Thanksgiving is about family, food, and being thankful for our many blessings, but it can also be an ideal time to check on loved ones. A recent study found that 33% of Americans have no financial plan (Planning and Progress Study, 2015). Whether it’s concerning our parents, children in college, nieces and nephews, brothers and sisters, the holiday provides an ideal time to discuss financial planning – yours and theirs.
Do you know if your parents will be protected and cared for financially in their later years? It’s a good time to discuss retirement savings, long-term care planning, and possibly even estate planning. Approach the conversation by communicating you want to make sure they’re cared for. Many of us avoid these types of conversations as it can make some uncomfortable, but if you approach it from a sincere desire of wanting to “do your part” to help care for your family members, it’s often well received.
If you’re aging parents have a plan in place, you’ll know more about how to access that plan if needed. For example, if your parents have acquired long-term care insurance, you’ll know who they’ve acquired it from to make things a little less hectic when the time comes for them to use it. But don’t be surprised if you’re parents aren’t as prepared as they should be. More than half of Americans (52%) haven’t taken any steps to address the risk of outliving their savings (Planning and Progress Study, 2015). If plans haven’t been made or could use additional planning, then it’s an ideal time to find a Certified Financial Planner™ who can assist them while times are more ideal. Caring for aging parents can bring about challenges we’re often not prepared to encounter. Therefore, the more preparation, the better.
Thanksgiving kicks off the season in which we spend a significant amount of time with our siblings. Hopefully, you have a close enough relationship with your siblings to discuss some important financial matters as well. For example, how can each of you step in to care for your parents when the time arises? What plans or expectations have each of you set to ensure your parents’ wishes are carried out? In a separate but equally important matter, if you still have kids in the home, will your siblings be able to become a legal guardian if ever necessary? The approach of hoping for the best while planning for the worst can ensure you and your family are financially protected for years to come.

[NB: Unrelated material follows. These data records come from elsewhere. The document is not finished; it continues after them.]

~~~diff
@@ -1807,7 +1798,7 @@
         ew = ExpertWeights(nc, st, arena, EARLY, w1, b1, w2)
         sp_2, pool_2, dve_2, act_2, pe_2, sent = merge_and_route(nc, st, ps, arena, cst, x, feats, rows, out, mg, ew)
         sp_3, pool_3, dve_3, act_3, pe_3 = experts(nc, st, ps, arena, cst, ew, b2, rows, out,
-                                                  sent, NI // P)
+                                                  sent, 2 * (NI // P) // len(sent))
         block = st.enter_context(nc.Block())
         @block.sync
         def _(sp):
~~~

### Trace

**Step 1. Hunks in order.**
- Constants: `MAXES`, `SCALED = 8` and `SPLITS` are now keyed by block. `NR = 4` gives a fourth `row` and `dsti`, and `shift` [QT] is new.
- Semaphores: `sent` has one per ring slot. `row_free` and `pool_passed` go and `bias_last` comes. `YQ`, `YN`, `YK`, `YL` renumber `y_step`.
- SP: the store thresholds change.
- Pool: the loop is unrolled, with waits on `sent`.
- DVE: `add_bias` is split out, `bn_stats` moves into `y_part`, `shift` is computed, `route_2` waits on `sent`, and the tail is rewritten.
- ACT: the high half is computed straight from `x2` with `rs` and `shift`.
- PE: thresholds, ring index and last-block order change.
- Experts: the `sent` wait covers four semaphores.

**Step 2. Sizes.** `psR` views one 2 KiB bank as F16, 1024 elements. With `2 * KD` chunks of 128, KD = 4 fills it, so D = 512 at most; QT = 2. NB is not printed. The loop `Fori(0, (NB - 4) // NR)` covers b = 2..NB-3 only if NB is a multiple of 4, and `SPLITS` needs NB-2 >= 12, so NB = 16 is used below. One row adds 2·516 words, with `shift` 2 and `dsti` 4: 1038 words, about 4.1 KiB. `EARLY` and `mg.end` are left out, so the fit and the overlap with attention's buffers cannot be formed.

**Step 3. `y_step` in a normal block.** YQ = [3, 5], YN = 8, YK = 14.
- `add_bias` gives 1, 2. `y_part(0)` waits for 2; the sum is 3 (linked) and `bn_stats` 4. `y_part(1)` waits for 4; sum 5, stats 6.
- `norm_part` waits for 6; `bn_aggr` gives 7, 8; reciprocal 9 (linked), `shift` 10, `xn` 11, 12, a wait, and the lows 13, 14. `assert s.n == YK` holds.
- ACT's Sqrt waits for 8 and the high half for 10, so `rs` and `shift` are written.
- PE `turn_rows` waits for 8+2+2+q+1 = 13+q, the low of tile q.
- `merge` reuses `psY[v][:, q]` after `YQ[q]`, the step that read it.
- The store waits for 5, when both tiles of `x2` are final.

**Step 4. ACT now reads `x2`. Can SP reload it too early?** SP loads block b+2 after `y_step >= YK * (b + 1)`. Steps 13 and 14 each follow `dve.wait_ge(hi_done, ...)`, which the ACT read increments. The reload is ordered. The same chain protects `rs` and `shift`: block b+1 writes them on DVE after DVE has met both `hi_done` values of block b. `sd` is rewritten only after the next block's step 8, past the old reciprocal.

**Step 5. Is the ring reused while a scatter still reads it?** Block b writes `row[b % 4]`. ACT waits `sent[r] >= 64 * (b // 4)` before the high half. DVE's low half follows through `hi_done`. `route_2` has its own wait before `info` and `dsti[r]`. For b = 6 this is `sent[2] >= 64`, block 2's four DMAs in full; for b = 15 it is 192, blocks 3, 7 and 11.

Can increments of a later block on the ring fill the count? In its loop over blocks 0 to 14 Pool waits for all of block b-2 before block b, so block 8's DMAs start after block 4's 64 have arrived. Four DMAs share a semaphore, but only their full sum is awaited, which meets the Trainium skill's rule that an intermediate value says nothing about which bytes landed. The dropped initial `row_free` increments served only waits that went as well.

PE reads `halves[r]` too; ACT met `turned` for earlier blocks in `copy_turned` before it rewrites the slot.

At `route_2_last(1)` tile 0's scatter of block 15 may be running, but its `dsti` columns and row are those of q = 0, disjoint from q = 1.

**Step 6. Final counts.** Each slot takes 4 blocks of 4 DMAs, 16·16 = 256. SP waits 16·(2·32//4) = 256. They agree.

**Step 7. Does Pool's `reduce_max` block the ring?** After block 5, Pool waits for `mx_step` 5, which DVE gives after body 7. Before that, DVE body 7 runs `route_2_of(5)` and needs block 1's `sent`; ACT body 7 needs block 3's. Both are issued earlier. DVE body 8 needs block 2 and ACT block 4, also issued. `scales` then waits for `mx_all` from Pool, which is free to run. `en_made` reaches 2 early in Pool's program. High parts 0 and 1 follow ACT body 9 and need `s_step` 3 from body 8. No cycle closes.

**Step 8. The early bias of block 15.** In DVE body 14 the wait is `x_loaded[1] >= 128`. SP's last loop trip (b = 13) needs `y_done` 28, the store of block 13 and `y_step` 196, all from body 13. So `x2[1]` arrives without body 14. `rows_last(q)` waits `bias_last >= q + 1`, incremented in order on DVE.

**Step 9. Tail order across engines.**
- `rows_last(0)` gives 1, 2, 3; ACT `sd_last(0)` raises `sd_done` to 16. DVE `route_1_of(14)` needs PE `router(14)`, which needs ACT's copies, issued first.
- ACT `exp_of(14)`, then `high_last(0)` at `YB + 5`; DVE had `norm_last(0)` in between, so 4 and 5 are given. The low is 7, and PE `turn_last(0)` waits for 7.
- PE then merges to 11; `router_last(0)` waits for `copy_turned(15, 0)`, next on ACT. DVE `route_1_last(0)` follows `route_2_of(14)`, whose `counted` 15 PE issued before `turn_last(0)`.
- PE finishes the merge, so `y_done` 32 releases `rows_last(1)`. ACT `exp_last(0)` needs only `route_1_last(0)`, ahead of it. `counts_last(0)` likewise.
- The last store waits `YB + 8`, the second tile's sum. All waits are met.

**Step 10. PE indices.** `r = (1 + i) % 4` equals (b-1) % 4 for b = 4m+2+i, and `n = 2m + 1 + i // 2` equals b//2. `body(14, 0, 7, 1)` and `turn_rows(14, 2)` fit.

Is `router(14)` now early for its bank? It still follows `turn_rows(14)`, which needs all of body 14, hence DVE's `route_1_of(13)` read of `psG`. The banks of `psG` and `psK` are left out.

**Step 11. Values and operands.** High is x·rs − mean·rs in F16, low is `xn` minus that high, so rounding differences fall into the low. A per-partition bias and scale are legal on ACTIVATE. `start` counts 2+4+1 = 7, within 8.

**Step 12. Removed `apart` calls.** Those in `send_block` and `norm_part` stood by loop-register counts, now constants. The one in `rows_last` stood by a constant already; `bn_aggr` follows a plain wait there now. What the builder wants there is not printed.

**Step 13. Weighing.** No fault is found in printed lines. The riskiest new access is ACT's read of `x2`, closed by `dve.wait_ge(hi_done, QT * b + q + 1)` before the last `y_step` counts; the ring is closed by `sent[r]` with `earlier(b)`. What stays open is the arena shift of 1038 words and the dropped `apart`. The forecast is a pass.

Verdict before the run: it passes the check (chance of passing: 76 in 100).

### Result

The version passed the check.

For those who have children in college, it’s a time of excitement. However, be sure you’ve talked with your children about planning for the next few years as they begin the career phase of their lives. Millennials are financially anxious. In fact, 1 in 20 Millennials worry about money on an hourly basis. Their top cited sources of financial anxiety include day-to-day expenses (50%), unexpected expenses (45%) and student loan debt (34%) (Planning and Progress Study, 2015). Perhaps your pre-college or college-age children have plans to acquire advanced degrees past a four-year degree. Make sure they have a plan to finance their dreams and relay accurate expectations of whether you will or will not be able to help them financially.
A lot can change in the span of a year, and Thanksgiving provides an ideal opportunity to make sure you understand each other’s financial wishes. At the very least, it provides an opportunity to get these types of conversations started.